Der Schauspieler Erwin Geschonnek wurde am 27. 12. 1906 in Bartenstein geboren, verlebte aber nur 2 Jahre seines Lebens hier. Er gehörte zu den bekanntesten und beliebtesten Künstlern der DDR, war auch Kommunist und überlebte während der Nazi-Zeit 6 Jahre lang in verschiedenen Konzentrationslagern. Nach dem Krieg arbeitete er kurze Zeit unter Bertold Brecht, konzentrierte sich dann aber auf den Film. In mehr als 100 Streifen für Film und Fernsehen faszinierte er Millionen von Zuschauern. "Der Biberpelz" (1949) in Regie von Erich Engel war sein erster Defa-Streifen. In die Gestalt des Lagerältesten im Film "Nackt unter Wölfen" (1963) von Frank Beyer, in dem KZ-Häftlinge in Buchenwald der SS mutig und einfallsreich die Stirn bieten, brachte er einen Teil der eigenen Lebensgeschichte ein. Ebenfalls unter Beyer folgte zehn Jahre später noch einmal ein Lagerfilm "Jakob, der Lügner". Es wurde der einzige für den Oscar nominierte Defa-Film überhaupt. In einer der besten Defa-Komödien, "Karbid und Sauerampfer" (1963), pilgert Erzkomödiant Geschonneck "Aufbau halber" auf der Elbe zwischen Wittenberg und Dresden hin und her, um bei Amerikanern und Russen wechselweise das Beste heraus zu schinden.

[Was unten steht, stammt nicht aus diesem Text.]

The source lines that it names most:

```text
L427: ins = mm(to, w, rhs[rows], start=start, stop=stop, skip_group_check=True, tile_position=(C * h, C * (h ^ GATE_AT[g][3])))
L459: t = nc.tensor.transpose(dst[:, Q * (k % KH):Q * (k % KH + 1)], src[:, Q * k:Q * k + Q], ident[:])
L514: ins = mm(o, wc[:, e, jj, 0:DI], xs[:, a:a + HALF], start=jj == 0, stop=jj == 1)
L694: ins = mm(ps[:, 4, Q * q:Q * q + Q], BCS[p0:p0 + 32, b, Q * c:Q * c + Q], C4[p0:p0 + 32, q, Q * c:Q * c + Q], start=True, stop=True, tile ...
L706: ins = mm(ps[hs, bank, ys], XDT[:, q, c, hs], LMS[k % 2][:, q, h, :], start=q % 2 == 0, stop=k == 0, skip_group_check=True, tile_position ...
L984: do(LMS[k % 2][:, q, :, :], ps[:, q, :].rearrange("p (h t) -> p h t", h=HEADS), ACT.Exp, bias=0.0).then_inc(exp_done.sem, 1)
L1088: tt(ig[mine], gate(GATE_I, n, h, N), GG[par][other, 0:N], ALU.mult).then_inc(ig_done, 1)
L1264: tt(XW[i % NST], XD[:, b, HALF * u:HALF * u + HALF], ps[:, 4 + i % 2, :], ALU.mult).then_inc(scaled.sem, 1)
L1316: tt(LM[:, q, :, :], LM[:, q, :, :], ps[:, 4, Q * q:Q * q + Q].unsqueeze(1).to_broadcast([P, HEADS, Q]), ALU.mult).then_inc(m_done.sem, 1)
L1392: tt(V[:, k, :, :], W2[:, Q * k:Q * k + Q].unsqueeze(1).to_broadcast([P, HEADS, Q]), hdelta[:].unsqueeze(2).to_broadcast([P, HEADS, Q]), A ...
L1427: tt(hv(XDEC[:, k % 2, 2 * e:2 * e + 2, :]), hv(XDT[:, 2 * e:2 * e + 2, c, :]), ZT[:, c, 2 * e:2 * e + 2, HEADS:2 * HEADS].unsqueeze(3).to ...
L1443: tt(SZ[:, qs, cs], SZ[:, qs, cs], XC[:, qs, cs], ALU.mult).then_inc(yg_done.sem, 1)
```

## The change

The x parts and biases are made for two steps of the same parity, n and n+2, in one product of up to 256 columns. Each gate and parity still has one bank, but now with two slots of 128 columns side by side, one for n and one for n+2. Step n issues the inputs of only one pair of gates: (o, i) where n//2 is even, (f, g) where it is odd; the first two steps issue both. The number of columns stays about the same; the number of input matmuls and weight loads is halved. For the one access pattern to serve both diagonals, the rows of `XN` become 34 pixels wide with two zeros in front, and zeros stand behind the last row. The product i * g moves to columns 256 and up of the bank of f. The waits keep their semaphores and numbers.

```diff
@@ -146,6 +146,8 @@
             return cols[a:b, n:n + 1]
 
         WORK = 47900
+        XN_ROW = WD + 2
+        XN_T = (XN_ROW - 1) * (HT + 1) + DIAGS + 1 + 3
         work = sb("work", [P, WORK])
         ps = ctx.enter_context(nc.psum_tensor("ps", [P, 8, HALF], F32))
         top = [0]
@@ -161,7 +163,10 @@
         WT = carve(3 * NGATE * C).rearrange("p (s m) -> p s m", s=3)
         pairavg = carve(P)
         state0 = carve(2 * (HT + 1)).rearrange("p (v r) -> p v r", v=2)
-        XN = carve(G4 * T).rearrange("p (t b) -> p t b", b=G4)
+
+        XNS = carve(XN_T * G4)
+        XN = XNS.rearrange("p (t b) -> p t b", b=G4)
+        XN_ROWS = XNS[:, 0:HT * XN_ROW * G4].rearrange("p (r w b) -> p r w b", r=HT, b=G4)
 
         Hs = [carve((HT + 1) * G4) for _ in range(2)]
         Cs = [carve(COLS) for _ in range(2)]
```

Erst 40 Jahre nach seiner Zeit bei Brecht sollte er auf die Bühne am Schiffbauerdamm noch einmal zurückkehren: Heiner Müller gewann ihn für die Inszenierung "Duell Traktor Fatzer".

Dass ihn mit Brecht sehr viel verbindet, hat Geschonneck mit seinem "letzten Wunsch" bekannt. Er will - und wird - nach seinem Tod in der Nähe von Brecht auf dem Dorotheenstädtischen Friedhof in Mitte seine letzte Ruhe finden.

Erwin Geschonneck war 6-mal DDR-Nationalpreisträger, erhielt den Bundesfilmpreis 1993 und die Goldene Henne 1997.